§ **WHAT IS BEING ASKED**:
Starting with the first line and ending with the one that holds "simulate(): machine quiescent", retype the entries exactly.

§ **SUPPLIED INFORMATION**:
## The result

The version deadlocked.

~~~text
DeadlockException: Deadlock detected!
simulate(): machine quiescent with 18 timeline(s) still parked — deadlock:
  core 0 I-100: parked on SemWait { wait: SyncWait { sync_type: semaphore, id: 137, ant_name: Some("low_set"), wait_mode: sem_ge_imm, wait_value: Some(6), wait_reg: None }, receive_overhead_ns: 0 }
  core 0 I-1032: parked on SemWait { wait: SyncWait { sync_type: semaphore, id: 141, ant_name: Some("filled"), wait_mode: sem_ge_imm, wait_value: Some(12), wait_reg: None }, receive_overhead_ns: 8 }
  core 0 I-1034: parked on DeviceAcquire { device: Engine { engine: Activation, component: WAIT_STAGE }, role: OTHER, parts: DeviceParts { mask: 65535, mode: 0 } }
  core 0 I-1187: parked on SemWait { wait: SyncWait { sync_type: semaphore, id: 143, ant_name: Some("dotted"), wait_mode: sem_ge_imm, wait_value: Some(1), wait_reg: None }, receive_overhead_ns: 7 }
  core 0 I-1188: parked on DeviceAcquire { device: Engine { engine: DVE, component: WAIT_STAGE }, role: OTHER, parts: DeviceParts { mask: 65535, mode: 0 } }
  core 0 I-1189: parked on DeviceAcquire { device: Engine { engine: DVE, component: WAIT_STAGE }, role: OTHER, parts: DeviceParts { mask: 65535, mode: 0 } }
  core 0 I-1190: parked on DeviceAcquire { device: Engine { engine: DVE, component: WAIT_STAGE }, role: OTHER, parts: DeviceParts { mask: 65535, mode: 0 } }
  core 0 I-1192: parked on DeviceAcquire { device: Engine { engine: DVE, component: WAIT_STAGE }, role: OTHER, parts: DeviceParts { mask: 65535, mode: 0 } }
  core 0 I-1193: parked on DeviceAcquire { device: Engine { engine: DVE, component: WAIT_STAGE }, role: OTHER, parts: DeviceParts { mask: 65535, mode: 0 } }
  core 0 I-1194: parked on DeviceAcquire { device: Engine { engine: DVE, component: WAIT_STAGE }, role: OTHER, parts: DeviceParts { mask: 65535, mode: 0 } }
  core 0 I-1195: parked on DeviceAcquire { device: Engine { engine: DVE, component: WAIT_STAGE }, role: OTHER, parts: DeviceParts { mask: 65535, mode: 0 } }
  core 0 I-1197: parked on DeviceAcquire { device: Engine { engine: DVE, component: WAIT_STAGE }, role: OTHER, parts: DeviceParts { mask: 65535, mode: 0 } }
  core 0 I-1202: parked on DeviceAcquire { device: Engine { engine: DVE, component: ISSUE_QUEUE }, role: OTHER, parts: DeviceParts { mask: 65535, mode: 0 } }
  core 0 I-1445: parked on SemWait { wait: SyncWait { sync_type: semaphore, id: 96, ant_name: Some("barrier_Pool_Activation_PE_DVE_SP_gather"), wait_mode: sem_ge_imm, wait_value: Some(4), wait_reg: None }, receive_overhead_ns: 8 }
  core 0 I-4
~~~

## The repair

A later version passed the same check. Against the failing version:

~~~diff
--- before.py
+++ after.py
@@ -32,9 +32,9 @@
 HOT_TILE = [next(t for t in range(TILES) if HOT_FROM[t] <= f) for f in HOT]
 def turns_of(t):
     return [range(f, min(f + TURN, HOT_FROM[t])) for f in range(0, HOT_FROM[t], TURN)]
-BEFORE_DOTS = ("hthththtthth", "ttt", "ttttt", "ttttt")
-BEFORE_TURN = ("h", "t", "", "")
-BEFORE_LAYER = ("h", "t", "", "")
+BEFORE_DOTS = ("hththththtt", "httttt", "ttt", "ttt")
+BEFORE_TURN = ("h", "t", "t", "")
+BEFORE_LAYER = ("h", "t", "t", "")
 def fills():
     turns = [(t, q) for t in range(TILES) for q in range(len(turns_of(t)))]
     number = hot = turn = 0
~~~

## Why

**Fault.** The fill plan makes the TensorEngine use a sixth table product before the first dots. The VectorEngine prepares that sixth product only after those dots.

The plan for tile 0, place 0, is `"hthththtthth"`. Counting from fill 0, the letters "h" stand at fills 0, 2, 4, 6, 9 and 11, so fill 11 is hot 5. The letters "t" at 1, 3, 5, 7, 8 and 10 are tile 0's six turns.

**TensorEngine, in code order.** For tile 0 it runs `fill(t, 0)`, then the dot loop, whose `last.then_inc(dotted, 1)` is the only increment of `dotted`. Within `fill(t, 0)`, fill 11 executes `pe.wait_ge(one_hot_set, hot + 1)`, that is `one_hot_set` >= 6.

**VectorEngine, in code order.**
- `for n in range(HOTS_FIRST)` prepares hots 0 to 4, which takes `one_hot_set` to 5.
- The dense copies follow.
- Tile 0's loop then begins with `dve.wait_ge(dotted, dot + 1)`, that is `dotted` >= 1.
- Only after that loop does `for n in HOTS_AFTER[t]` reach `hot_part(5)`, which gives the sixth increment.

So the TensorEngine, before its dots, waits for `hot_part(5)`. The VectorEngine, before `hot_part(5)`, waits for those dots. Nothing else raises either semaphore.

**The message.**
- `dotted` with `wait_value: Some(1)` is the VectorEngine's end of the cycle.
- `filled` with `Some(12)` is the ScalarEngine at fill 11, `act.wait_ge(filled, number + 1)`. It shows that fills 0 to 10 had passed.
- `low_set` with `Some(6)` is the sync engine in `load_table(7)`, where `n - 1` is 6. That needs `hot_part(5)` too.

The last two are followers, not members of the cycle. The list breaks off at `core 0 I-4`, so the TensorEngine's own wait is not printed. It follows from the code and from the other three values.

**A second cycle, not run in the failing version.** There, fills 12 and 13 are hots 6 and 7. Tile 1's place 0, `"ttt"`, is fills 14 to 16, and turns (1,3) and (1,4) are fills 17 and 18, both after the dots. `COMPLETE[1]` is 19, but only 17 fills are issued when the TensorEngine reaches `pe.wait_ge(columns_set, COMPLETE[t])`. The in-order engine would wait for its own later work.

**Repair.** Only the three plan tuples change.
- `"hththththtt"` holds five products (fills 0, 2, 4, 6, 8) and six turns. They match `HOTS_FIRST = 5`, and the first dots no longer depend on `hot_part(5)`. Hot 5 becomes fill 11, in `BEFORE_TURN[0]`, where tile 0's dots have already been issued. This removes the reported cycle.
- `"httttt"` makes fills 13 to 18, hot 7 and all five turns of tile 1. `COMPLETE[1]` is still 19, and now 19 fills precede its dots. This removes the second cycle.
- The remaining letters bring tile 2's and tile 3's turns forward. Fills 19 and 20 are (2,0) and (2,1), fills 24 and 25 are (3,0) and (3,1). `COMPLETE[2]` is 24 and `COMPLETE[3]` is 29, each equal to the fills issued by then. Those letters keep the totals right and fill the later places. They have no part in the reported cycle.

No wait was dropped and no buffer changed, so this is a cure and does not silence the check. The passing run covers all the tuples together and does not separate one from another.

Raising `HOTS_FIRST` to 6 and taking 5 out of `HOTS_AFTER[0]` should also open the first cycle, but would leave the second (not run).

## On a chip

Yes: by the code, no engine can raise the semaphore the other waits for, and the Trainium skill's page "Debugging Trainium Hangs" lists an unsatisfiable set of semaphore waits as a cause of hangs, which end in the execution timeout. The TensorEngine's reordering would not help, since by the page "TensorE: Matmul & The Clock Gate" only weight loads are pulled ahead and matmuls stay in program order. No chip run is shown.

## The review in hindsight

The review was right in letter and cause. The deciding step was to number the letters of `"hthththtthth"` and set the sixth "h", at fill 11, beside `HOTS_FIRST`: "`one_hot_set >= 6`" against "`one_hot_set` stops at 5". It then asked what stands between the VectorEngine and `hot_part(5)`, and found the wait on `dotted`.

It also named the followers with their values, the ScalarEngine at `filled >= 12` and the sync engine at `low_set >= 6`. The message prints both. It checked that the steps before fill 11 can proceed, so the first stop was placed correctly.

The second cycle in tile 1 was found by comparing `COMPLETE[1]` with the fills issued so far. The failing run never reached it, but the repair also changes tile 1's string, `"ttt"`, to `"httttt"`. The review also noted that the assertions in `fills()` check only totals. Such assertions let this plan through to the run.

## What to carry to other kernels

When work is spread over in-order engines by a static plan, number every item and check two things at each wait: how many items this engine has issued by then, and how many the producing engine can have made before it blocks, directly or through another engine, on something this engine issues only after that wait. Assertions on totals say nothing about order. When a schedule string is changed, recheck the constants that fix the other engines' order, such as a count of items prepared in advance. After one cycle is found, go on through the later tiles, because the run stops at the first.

§ **ANSWER BELOW**:
## The result

The version deadlocked.

~~~text
DeadlockException: Deadlock detected!
simulate(): machine quiescent with 18 timeline(s) still parked — deadlock:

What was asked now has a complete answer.